Real estate investments in Kenya have the potential to double and even triple in value per year, with the right property. So how does an investor finance a real estate investment? There are at least two main options available in Kenya: group investments and mortgages.
Along with the ability to procrastinate against risks like rising inflation, real estate investors are able to improve their equity, generate high capital gains, and potentially record rapid appreciation rates.
Real estate investment financing options
1. Group investments
This is the most efficient and commonly used financing option by the lower middle class and those in informal employment who are unable to qualify for mortgages and bank loans due to their source of income. irregular.

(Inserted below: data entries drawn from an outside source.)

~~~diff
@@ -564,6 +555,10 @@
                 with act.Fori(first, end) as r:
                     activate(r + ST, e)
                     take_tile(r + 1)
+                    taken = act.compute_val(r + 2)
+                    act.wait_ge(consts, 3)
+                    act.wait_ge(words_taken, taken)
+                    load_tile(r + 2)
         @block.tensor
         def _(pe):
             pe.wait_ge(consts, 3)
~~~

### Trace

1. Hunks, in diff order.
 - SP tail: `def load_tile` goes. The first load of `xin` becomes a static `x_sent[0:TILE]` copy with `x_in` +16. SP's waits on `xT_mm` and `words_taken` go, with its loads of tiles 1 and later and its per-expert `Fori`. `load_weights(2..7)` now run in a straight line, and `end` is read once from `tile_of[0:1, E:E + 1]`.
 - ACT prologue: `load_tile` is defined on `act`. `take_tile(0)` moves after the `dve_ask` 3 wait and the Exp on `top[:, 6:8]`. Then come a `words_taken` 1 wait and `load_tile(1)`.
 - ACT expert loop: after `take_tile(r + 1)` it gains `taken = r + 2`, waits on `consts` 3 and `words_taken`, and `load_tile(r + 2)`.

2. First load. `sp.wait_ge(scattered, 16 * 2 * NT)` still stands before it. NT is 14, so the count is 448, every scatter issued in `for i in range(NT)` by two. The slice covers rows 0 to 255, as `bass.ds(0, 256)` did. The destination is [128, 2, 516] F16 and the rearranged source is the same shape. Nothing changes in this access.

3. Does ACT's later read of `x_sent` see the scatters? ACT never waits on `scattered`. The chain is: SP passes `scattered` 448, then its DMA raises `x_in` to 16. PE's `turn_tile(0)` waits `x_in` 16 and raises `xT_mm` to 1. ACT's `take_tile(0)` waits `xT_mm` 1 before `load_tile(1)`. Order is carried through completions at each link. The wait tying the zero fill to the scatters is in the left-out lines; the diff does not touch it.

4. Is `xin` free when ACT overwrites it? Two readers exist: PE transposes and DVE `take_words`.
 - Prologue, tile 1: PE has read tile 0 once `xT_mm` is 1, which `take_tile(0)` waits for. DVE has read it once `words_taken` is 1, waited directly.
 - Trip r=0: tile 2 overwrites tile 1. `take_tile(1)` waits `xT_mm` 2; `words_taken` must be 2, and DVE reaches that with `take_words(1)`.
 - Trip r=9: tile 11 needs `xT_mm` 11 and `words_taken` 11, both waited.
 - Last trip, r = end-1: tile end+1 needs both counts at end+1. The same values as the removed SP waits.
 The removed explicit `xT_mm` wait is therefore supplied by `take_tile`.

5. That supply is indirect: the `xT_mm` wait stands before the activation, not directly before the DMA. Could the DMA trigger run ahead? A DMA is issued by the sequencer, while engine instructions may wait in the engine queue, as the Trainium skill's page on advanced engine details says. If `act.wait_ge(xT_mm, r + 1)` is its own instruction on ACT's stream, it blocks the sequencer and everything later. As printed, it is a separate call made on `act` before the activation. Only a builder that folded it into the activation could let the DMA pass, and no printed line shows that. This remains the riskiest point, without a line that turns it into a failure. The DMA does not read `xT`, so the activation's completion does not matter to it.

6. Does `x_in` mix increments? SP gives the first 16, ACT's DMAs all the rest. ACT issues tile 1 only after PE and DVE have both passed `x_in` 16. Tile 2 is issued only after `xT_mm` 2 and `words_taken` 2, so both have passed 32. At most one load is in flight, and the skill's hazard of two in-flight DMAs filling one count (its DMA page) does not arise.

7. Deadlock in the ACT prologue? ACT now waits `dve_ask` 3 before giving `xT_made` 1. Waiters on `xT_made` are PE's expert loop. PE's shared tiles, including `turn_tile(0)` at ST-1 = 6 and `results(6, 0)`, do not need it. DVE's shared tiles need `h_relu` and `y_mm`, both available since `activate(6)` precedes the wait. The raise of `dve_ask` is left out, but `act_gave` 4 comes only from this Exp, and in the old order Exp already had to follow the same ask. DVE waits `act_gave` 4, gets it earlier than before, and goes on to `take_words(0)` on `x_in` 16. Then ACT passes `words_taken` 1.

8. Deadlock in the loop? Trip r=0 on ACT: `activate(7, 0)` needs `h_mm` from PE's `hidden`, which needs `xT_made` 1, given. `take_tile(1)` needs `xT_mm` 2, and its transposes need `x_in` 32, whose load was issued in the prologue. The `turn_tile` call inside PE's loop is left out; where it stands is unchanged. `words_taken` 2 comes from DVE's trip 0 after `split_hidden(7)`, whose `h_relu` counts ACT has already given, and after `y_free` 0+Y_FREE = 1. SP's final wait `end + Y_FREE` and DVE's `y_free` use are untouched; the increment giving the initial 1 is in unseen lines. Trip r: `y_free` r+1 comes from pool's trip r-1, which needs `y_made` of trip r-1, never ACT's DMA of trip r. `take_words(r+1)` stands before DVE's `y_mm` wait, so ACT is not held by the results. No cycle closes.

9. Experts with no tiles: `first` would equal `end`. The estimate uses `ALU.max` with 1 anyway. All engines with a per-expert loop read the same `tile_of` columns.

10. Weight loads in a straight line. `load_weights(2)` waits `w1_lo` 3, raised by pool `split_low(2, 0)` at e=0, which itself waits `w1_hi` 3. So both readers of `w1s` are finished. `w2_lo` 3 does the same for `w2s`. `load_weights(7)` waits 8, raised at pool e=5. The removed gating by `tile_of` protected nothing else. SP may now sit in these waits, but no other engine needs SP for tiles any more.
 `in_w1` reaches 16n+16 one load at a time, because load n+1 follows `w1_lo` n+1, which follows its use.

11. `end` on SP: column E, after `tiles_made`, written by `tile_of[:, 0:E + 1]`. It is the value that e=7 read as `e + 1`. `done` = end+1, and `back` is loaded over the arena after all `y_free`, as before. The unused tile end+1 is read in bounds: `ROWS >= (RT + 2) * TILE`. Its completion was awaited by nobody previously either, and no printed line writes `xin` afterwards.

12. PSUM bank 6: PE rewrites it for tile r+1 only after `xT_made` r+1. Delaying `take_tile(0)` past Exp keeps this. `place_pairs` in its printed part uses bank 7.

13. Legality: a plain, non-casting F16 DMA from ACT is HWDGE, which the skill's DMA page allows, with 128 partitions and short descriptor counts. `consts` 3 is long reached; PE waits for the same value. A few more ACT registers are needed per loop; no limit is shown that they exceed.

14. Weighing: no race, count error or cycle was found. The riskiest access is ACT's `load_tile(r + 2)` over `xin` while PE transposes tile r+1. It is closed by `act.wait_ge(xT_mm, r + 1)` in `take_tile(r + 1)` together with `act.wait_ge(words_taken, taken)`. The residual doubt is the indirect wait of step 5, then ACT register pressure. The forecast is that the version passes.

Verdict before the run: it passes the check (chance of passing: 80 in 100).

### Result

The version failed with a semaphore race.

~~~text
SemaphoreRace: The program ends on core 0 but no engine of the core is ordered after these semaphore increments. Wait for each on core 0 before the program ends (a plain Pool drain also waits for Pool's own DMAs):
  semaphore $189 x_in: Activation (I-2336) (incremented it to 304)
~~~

Group investments, locally called “Chamas”, hold over Ksh 80 billion of wealth in Kenya in terms of savings and investment, with one in three adults being an active member of a group investment club. They have had the greatest success among women, young people and the self-employed.
To operate, members pay daily, weekly or monthly contributions for a fixed period and with a specific financial objective. Once the goals are met, they identify a potential property, buy it, and either start saving to develop it, or divide it equally among the group members.
Alternatively, banks develop investment groups and invite interested parties to make monthly contributions. If the group member wants to buy a property, they simply borrow (with applicable interest rates) from the group based on their contribution. Group members co-sign the loans and bear the cost of repaying the loan if one of the group members defaults.
The success of collective investing is strongly motivated by a cultural impulse to pool funds for investing and borrowing.
Most banking institutions and mortgage companies in Kenya have realized the potential of the option and have developed programs aimed at stimulating group investments – it is based on the idea of creating savings and investment opportunities. investment.
2. Home loans and mortgages
The line between loans and mortgages is thin in Kenya, and people often use the two terms synonymously.
These are facilities offered by various financial and credit institutions, such as banks and real estate companies, to help you buy a property:
Loans and mortgages are granted to successful loan applicants who meet minimum loan qualification requirements.
Loans and mortgages can be fully or partially funded by you. However, the majority of lenders finance the property up to 90%.
Various lenders have variable interest rates and income generating loans being charged an interest rate of 15% per annum and real estate development attracting 13% pa
Real estate intended for owner occupancy can receive 80% financing, while capital goods, such as rental accommodation or vacation homes, can receive up to 70% financing.
Repayment term for loans and mortgages
15 years for individual borrowers
10 years for public limited companies
2 years per phase for real estate development
Most loan and mortgage seekers in Kenya are oblivious to the hidden fees that come with taking out loans and mortgages.
Currently at 4% of the cost of the property.
The fees vary depending on the appraiser, and it is essential that you have yours before the property is appraised.
Determined by the amount of the mortgage. Higher loan amounts result in higher legal fees. Banks have their favorite law firms that they deal with, so be sure to learn about their preferred law firm from the lender.
Bank facility fees
Varies by bank and aims to cover loan facilitation
Mortgage clearing fee before the agreed time; varies between
It is not compulsory and it is paid annually. It protects the property during the loan repayment period.
Mortgage life policy
Varies by lender and covers your outstanding balance in the event of death.